Problem to work on: In the records that follow, how many lines contain the word "source"? Give only that figure.

(Records from a collection)
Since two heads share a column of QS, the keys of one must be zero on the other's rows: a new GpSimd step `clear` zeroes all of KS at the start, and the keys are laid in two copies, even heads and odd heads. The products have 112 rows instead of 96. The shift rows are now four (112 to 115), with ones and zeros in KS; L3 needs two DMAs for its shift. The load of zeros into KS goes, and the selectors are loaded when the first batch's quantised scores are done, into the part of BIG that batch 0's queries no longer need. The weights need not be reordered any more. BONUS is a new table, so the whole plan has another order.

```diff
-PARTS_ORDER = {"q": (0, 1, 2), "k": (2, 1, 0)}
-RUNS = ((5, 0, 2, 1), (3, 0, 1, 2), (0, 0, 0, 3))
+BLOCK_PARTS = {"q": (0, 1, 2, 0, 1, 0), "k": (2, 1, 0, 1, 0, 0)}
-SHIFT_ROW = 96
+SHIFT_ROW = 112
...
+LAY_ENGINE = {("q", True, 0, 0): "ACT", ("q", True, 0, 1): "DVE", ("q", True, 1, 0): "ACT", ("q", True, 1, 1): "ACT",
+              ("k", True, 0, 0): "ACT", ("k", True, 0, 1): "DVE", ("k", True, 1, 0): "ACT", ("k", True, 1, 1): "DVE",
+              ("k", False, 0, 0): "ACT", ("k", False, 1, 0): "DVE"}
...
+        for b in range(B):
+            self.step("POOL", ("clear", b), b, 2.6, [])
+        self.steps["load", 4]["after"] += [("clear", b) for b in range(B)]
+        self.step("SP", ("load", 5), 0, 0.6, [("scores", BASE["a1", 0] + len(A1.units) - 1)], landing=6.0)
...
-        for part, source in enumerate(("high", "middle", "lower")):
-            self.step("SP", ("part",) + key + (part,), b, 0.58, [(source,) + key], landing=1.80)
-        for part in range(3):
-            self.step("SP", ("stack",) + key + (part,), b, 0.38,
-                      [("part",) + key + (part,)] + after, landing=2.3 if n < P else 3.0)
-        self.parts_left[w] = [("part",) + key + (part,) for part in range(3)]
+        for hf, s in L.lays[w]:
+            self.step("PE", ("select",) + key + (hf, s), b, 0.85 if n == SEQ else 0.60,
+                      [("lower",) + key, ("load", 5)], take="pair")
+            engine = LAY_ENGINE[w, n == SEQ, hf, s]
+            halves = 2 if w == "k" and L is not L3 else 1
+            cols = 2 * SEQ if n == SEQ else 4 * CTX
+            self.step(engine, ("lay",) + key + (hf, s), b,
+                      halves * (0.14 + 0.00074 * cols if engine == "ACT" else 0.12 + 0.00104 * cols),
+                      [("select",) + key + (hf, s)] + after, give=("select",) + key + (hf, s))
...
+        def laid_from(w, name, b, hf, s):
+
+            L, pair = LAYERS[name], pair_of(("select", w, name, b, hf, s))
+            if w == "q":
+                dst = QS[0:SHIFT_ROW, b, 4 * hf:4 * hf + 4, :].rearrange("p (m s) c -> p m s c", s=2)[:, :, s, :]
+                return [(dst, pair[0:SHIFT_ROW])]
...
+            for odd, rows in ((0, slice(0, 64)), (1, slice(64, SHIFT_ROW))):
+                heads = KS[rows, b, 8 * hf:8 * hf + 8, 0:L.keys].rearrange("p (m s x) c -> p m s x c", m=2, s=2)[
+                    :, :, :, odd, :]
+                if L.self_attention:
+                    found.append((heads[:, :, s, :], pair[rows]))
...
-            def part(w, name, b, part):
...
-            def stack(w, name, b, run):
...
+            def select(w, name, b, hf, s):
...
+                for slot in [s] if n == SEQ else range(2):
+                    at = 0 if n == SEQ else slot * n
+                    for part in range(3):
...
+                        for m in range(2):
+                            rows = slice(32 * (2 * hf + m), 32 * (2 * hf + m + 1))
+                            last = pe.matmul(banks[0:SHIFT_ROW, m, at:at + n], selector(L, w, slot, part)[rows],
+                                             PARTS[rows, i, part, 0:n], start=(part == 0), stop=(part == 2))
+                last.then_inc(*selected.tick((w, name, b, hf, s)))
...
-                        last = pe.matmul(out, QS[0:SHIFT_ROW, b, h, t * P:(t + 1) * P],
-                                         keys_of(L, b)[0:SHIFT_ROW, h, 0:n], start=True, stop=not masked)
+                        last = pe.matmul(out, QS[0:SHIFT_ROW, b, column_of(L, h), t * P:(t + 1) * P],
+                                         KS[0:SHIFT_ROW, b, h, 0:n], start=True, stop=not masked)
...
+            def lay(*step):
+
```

* * *

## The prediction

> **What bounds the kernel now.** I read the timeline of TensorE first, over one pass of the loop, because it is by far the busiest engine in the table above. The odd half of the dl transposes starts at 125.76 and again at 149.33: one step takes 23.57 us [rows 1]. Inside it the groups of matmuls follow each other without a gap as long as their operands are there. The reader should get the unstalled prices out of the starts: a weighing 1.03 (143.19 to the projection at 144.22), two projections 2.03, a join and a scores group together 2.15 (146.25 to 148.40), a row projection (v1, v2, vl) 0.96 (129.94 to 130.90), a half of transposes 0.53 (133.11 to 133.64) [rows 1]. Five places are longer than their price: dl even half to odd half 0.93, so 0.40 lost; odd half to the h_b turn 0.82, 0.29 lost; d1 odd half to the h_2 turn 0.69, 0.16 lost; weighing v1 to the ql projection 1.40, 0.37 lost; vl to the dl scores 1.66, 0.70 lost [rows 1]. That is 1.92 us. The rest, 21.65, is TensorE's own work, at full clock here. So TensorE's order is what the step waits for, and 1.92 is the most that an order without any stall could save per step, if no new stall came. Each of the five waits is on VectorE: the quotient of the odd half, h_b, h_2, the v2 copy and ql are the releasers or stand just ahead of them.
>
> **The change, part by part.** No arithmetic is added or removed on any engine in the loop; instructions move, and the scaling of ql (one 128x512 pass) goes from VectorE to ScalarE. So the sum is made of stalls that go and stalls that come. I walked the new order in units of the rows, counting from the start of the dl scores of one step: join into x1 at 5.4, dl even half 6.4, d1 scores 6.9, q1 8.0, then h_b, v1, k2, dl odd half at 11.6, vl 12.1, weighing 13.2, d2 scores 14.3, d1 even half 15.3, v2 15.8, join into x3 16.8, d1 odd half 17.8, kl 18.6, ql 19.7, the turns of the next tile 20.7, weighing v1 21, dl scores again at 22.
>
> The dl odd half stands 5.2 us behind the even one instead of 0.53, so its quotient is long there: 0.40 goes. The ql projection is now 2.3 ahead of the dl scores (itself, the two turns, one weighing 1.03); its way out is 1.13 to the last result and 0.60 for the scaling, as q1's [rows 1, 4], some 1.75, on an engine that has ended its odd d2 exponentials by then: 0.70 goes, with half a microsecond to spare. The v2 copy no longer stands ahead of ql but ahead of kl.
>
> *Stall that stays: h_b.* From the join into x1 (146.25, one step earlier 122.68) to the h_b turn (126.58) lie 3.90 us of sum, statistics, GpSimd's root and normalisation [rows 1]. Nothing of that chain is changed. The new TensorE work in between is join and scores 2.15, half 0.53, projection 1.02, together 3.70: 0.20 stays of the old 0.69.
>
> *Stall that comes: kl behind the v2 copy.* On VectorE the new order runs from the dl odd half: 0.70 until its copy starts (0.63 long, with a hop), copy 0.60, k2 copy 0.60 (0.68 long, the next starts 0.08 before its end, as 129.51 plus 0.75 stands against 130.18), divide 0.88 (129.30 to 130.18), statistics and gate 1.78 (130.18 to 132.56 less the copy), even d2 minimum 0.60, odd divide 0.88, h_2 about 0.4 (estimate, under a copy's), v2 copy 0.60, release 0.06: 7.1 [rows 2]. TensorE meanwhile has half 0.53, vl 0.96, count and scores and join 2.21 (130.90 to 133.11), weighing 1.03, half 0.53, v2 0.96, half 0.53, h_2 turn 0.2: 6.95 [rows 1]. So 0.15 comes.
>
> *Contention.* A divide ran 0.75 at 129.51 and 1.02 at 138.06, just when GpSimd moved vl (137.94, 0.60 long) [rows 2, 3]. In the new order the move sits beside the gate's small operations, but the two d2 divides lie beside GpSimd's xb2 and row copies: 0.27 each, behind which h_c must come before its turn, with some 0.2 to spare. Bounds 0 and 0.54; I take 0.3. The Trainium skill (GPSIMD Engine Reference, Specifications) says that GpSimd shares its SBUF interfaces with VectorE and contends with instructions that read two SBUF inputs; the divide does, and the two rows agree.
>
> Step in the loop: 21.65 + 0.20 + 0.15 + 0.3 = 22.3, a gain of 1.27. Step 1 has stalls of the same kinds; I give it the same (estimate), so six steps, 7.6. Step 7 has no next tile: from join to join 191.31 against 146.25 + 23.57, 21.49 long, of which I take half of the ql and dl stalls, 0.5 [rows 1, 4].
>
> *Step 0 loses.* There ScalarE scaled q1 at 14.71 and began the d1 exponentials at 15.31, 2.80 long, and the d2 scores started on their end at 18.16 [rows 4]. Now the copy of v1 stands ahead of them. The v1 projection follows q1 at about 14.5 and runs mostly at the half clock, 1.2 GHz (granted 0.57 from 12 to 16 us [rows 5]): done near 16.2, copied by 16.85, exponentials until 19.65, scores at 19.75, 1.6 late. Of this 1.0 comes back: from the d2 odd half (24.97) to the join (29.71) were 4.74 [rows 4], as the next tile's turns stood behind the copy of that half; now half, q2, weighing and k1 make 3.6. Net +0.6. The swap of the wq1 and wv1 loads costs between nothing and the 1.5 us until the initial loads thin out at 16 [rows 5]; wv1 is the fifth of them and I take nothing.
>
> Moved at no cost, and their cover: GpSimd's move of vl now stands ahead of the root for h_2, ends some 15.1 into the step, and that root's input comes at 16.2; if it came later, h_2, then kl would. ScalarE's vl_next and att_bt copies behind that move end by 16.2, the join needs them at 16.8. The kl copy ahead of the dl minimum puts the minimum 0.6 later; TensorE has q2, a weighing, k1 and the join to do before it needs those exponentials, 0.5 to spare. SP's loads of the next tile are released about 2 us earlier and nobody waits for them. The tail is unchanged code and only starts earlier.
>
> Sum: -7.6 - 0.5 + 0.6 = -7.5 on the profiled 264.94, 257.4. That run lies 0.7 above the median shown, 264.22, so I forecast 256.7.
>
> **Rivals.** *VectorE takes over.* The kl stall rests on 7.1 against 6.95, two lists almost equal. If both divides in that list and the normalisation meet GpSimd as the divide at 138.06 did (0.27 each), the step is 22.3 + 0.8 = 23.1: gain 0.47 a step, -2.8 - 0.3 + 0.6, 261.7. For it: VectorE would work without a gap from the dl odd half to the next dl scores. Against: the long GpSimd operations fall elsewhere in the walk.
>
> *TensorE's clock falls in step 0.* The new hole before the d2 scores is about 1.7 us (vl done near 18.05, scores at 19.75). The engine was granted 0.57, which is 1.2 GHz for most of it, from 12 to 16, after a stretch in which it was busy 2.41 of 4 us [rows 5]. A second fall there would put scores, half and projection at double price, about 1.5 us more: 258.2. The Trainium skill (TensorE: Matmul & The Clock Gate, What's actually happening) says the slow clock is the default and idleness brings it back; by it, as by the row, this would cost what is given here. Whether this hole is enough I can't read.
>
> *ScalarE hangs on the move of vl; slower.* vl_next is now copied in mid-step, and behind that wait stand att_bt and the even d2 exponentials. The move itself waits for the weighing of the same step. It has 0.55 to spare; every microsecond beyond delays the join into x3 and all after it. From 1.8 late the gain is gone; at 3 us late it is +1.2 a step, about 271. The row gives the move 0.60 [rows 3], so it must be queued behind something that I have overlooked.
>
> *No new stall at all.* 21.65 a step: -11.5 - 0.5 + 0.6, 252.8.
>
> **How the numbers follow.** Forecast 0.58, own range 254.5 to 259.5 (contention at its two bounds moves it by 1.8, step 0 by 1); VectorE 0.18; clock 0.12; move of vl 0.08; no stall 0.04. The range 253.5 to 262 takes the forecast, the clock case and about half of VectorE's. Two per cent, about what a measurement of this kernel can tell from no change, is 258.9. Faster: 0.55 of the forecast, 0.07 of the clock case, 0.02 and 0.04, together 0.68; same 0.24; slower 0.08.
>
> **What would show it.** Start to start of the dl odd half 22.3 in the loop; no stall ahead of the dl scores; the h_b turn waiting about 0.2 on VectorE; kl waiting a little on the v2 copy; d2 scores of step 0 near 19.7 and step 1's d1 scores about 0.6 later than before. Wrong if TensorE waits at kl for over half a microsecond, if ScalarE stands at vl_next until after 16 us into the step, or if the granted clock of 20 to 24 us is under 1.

Written answer: 2